WHAT YOU SHOULD DO: Find the line holding "to 2381.21) |" in the entries below. Give it again exactly, along with every line after it up to and including the line holding "us | 883.4 us |".

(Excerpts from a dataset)
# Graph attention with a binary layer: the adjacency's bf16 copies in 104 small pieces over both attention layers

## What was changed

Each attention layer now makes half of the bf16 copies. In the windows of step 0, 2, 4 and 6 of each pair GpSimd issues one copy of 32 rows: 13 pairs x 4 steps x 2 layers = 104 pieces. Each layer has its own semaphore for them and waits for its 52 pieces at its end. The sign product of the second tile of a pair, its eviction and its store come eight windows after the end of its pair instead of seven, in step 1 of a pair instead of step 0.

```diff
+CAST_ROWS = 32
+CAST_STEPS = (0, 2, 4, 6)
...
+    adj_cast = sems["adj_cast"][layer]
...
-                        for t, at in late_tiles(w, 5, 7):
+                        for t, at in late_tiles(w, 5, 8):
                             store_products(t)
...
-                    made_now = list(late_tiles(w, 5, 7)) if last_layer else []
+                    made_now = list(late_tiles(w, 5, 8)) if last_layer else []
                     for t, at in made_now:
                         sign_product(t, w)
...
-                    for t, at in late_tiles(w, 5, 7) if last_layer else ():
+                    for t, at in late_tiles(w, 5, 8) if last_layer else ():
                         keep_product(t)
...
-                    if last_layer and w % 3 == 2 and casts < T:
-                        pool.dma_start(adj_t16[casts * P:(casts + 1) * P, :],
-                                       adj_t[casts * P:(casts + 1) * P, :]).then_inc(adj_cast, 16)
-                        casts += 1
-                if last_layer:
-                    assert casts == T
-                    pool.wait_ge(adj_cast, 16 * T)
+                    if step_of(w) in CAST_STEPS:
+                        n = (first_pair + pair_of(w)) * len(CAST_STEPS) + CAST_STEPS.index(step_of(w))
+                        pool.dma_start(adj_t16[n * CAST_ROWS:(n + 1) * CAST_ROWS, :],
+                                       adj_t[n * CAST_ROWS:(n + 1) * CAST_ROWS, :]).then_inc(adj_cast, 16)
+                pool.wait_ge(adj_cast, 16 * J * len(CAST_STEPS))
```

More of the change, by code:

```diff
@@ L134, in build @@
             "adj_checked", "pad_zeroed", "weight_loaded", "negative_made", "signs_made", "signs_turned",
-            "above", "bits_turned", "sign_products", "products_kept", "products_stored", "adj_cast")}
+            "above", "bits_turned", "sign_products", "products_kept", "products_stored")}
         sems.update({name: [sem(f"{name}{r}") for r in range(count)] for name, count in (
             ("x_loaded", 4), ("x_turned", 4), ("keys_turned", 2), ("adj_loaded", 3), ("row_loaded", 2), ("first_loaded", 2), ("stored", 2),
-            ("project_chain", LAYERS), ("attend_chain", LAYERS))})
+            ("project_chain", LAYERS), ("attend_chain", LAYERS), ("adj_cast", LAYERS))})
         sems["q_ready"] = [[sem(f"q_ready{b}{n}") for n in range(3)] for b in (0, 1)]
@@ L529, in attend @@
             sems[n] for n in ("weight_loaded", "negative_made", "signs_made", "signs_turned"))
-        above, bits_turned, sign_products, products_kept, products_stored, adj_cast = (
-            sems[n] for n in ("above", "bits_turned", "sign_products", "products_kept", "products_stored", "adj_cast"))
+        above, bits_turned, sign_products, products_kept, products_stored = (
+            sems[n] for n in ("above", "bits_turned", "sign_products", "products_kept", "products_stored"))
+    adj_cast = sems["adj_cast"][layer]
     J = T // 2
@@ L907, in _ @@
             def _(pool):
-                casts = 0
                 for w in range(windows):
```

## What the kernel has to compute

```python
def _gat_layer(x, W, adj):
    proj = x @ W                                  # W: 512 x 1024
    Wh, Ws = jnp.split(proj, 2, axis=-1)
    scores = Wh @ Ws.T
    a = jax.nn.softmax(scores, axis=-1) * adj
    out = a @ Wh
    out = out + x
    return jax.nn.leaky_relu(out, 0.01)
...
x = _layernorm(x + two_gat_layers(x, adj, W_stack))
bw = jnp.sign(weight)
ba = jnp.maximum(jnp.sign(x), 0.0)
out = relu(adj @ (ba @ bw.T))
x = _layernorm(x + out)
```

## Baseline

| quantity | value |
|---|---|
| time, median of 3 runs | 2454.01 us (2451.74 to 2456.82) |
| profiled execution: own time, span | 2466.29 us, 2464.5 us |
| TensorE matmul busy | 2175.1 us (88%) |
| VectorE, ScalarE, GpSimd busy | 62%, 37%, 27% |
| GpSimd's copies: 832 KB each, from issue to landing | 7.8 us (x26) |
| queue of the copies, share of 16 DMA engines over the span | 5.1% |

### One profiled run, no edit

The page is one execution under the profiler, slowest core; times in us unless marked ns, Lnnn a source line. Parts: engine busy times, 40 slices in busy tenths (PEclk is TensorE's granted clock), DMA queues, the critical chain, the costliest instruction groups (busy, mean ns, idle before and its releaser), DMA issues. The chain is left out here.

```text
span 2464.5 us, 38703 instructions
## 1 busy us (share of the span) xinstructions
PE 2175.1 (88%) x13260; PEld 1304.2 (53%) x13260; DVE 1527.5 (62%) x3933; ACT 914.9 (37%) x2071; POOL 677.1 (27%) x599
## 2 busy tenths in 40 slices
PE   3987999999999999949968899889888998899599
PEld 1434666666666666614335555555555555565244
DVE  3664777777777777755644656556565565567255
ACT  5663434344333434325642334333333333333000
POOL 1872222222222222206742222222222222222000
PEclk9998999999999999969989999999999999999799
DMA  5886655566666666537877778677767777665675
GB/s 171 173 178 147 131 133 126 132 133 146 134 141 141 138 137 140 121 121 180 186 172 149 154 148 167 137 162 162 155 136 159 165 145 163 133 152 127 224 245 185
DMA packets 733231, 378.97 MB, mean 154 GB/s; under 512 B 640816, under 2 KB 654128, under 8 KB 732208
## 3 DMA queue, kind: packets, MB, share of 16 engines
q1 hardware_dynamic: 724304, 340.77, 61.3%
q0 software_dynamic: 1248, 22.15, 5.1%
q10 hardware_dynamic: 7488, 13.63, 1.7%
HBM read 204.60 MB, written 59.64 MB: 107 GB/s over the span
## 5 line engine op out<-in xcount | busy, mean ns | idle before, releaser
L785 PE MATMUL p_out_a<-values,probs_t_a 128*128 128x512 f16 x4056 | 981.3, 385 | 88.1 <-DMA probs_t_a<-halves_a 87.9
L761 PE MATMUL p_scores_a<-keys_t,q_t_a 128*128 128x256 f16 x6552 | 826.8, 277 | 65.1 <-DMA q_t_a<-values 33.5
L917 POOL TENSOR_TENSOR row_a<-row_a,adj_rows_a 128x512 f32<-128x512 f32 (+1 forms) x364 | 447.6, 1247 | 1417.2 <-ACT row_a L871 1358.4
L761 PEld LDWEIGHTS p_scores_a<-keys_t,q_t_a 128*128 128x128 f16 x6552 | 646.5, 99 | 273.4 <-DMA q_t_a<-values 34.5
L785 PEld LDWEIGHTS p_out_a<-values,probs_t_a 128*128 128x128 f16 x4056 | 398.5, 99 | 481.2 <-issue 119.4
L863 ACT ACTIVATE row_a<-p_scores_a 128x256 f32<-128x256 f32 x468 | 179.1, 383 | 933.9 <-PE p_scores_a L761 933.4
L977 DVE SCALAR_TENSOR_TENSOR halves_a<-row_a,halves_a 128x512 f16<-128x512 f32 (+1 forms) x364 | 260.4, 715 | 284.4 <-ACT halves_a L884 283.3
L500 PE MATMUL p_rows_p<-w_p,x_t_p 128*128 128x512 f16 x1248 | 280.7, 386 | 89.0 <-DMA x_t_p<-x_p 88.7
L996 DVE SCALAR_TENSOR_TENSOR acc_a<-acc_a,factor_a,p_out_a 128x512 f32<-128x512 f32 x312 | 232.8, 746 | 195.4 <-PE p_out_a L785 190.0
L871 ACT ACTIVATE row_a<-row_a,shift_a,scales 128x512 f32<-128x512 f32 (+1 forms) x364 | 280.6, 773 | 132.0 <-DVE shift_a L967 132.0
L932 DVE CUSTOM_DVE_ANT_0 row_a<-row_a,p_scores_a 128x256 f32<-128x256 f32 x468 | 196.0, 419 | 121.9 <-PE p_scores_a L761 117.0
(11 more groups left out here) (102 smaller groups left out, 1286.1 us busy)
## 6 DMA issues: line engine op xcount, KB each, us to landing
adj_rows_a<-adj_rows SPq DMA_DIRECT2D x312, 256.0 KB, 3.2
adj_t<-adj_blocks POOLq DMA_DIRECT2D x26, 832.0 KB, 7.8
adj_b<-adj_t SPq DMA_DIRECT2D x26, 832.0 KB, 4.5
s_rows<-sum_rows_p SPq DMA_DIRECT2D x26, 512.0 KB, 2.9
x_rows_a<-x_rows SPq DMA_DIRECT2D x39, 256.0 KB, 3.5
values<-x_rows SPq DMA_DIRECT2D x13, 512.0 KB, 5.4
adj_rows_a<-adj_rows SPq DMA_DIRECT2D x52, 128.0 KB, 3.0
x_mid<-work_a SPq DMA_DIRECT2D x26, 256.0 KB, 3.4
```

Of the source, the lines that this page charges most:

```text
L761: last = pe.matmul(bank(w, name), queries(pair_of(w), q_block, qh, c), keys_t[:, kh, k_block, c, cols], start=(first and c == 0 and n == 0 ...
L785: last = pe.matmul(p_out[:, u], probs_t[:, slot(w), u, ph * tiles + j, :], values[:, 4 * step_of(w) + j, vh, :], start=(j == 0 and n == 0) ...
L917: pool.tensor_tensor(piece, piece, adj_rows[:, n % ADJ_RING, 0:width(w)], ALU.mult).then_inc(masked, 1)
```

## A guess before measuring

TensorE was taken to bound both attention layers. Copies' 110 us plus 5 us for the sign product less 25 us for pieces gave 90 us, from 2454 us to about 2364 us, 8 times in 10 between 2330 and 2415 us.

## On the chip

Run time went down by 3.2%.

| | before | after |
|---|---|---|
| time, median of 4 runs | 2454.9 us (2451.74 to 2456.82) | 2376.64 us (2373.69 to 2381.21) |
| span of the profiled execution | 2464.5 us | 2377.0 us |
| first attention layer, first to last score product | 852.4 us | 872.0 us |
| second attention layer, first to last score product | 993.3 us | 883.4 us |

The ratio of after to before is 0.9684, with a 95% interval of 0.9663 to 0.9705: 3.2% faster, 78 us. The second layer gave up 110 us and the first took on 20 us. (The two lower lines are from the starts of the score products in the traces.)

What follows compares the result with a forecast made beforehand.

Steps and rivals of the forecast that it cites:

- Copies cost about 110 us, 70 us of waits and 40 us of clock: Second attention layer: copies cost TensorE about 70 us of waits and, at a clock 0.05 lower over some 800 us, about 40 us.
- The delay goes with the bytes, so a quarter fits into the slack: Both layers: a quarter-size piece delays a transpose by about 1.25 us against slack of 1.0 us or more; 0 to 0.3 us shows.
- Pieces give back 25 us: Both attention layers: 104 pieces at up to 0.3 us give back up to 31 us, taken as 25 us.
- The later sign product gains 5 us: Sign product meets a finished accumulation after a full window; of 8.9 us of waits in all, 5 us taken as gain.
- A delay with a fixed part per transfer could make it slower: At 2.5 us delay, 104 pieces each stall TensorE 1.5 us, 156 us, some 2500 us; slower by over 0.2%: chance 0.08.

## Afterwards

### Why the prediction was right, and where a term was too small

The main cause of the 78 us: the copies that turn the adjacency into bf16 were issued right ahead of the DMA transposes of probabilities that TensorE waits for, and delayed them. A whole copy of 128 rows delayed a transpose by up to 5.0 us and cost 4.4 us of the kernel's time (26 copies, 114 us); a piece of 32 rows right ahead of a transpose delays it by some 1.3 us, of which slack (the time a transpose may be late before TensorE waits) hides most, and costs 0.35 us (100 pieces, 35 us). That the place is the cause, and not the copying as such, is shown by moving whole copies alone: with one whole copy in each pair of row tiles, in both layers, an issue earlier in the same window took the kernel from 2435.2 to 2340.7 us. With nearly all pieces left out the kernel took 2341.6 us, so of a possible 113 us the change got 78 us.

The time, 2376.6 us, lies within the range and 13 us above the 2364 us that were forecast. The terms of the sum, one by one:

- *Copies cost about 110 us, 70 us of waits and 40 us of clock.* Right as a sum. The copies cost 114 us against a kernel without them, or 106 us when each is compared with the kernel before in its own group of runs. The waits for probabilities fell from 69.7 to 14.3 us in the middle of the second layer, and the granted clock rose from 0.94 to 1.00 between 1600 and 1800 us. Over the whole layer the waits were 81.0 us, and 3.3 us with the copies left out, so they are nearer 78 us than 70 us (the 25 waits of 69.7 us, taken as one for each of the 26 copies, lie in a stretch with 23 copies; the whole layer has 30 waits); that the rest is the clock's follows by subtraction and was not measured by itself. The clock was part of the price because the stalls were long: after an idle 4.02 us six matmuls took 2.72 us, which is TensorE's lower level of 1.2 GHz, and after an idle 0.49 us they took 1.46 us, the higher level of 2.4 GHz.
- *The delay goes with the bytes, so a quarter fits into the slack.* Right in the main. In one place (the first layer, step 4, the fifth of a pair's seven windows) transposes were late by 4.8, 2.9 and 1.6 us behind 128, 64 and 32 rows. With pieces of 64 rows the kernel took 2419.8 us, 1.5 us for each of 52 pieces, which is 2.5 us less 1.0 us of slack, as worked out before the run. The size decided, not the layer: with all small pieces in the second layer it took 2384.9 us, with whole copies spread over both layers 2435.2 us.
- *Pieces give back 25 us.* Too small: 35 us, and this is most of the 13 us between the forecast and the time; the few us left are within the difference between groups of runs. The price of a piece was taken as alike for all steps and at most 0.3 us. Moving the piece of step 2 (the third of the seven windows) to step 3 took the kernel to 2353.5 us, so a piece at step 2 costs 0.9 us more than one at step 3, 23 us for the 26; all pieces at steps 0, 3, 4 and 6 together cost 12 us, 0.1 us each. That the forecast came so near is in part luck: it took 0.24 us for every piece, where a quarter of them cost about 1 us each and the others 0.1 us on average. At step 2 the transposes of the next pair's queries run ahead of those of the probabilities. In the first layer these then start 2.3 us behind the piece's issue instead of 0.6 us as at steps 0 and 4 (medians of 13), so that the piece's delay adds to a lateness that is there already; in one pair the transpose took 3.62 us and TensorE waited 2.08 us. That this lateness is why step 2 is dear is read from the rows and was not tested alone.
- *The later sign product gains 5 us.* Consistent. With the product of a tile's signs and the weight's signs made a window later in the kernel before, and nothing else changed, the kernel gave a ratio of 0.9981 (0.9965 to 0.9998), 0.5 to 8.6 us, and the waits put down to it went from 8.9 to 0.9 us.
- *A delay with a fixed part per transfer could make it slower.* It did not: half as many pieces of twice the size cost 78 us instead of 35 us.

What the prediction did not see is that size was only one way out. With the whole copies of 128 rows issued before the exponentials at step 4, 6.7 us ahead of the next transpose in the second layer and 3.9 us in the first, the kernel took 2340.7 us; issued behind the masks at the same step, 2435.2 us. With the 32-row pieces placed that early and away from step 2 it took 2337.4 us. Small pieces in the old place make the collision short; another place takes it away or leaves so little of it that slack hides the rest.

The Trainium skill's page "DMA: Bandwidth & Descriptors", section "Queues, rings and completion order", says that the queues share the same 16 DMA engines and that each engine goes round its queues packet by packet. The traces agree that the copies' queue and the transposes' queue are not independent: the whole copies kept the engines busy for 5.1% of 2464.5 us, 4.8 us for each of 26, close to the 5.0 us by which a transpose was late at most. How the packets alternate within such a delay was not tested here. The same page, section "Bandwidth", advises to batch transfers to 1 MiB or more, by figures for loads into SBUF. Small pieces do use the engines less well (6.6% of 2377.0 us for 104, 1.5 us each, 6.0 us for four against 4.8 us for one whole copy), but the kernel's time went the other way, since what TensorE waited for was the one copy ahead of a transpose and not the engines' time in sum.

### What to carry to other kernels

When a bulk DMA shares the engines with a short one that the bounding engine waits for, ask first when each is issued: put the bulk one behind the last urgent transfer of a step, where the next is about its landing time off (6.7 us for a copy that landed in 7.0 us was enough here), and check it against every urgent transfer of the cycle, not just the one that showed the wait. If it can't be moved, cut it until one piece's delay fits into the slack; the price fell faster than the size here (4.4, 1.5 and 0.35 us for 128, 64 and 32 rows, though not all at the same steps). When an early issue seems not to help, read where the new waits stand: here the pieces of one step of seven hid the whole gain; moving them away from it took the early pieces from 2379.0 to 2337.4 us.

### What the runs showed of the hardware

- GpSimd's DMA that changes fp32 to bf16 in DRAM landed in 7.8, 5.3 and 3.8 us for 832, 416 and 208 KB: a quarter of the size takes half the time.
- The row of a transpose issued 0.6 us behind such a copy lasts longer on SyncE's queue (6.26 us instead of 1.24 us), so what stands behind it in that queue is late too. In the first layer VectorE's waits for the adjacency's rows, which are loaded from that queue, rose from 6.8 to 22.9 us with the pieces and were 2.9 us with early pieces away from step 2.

ANSWER TO THIS PROBLEM:
| time, median of 4 runs | 2454.9 us (2451.74 to 2456.82) | 2376.64 us (2373.69 to 2381.21) |
| span of the profiled execution | 2464.5 us | 2377.0 us |
| first attention layer, first to last score product | 852.4 us | 872.0 us |
| second attention layer, first to last score product | 993.3 us | 883.4 us |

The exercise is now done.